【不定期更新】ラッキースケベに憧れて 〜明るく楽しい異世界生活〜

香月ミツほ

文字の大きさ
26 / 66

26.薬湯が流通しない訳

執事のヴァルターに先導されてベイセルの後ろから客間に入ると、お客さんが立ち上がったようだ。オレはベイセルの真後ろにいるので、全く見えない。

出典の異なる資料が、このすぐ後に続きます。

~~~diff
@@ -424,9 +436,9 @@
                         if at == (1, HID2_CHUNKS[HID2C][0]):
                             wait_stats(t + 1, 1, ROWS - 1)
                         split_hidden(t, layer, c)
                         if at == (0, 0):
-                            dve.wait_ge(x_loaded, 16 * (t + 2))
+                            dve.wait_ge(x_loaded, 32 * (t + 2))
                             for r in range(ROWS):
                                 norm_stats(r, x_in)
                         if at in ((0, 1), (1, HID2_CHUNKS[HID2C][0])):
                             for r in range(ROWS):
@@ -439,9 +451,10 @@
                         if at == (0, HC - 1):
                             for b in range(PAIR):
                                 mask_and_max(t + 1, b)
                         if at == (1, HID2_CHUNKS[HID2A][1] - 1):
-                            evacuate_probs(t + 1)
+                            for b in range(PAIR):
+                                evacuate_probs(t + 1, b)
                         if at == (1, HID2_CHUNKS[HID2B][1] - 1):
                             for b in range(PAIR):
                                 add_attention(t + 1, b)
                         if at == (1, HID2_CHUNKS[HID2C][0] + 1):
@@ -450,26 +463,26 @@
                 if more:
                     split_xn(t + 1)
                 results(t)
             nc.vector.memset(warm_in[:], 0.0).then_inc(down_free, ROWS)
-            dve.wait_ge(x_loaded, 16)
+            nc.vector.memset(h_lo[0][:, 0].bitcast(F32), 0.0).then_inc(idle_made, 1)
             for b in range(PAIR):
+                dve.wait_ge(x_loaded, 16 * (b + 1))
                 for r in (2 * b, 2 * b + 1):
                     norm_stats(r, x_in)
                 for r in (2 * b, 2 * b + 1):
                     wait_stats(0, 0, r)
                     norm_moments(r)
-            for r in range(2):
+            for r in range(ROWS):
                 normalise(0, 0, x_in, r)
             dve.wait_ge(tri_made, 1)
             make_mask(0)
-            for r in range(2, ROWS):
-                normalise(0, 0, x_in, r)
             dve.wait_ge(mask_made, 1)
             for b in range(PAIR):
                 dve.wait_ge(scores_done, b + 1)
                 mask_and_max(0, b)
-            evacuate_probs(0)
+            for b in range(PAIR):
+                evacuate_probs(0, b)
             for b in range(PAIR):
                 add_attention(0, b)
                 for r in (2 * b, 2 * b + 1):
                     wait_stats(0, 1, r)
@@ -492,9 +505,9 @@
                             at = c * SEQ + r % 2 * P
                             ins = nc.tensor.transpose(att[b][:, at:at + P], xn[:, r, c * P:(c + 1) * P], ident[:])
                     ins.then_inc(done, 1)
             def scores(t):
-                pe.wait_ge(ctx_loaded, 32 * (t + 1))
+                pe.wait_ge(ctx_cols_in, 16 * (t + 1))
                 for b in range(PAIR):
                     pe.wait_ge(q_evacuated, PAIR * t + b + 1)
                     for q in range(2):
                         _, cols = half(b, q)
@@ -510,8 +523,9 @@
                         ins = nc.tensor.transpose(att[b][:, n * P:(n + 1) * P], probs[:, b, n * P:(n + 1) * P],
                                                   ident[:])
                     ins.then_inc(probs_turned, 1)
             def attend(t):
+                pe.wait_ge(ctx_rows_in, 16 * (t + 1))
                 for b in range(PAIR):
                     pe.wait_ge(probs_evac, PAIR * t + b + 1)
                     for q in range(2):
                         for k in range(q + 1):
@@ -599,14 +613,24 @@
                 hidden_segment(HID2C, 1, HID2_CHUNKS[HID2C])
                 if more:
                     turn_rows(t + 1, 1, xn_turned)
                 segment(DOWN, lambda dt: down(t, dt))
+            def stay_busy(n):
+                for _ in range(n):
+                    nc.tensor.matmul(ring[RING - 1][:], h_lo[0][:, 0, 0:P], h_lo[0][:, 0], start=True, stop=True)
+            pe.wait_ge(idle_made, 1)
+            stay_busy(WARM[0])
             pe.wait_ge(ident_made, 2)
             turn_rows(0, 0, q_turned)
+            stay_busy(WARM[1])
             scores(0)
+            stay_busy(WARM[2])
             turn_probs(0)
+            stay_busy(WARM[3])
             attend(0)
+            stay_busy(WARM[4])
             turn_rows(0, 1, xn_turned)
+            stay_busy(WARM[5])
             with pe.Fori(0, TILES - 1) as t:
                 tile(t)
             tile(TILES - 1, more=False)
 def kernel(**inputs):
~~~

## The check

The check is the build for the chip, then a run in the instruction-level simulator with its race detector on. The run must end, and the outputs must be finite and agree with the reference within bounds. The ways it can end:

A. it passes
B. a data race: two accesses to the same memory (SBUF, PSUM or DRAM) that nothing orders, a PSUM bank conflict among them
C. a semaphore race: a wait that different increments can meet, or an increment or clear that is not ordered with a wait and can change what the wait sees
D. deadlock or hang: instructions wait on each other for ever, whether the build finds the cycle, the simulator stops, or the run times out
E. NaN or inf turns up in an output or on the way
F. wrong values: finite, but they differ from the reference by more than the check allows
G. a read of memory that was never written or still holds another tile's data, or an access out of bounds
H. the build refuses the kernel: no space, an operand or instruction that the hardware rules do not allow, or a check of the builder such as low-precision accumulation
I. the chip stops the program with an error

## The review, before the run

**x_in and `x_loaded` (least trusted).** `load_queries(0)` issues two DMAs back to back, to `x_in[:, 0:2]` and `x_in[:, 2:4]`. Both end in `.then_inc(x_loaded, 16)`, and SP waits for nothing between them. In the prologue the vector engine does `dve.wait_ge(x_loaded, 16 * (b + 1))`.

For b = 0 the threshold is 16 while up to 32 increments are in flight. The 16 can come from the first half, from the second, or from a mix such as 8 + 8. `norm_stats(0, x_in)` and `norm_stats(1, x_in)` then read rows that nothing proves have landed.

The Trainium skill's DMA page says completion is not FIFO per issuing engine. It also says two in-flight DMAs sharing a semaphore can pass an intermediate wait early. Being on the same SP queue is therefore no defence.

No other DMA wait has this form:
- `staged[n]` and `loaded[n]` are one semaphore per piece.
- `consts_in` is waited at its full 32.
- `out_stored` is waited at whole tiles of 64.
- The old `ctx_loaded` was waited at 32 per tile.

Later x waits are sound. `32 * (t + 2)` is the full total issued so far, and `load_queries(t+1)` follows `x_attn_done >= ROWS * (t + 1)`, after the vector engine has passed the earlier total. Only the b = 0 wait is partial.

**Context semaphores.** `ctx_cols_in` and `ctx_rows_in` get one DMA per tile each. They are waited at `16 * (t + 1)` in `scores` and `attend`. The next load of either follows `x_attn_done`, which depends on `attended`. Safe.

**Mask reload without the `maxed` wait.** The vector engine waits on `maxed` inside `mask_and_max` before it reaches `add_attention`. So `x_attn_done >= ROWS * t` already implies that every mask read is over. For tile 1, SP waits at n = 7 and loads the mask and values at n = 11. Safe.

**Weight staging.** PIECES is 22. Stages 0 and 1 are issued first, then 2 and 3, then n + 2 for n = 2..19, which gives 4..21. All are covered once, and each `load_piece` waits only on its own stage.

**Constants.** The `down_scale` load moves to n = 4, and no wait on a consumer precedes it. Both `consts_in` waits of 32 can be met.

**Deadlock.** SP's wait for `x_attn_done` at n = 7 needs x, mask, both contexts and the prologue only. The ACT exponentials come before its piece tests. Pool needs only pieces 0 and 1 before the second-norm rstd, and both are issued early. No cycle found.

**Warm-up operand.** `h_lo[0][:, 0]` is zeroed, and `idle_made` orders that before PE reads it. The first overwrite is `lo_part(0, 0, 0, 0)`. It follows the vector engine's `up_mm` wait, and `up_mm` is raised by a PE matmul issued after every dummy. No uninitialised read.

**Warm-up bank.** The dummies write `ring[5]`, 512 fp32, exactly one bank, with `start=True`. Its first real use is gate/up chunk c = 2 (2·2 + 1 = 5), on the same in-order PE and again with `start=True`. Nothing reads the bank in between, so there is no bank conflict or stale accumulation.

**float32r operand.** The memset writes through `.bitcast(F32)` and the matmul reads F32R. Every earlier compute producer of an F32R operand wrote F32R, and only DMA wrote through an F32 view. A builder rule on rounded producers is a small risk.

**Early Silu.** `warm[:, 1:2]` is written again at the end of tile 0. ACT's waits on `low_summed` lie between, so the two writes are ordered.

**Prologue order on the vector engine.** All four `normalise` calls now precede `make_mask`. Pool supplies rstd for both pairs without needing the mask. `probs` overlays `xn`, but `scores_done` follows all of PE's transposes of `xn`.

「ご無沙汰いたしております。フェルンストレーム師団長閣下におかれましては……」
「モーゼス、その口上は言わないと済まないのか?」
「仕事だろ。……ん? そちらは?」

モーゼス……?

「あぁ、こっちはタカラ。あー、私の恋人だ」
「……さきほどはどうも」
「もう会ってたのか?」

オレはついさっき露店を見て回ってたときに会ったこと、この人がレーチェの知り合いだったので紹介されたことを話した。

「好みがベイセルじゃあ、俺に靡かないのも道理だな」
「顔を隠して声をかけてきたら警戒するのが当たり前でしょう?」
「いや、大抵は好意的だぞ」
「口調も全然違うし」
「あれは営業用」

ニヤリと笑ってどかりと座る。大仰に足を組んでそっくり返る姿はワイルドだ。そう言えばフェイスベールをしていない。褐色肌に黒髪の巻毛、瞳はオリーブ色で細い目、薄い唇がシャープで顔立ちは整っている。

だけど、どこまでも胡散臭い。

お茶を飲みながら話を聞く。
オレは警戒を解いてないから2人掛けのソファでベイセルにピッタリくっついて座っているけどね! モーゼスは向かい側、3人掛けのソファの真ん中に1人で座っている。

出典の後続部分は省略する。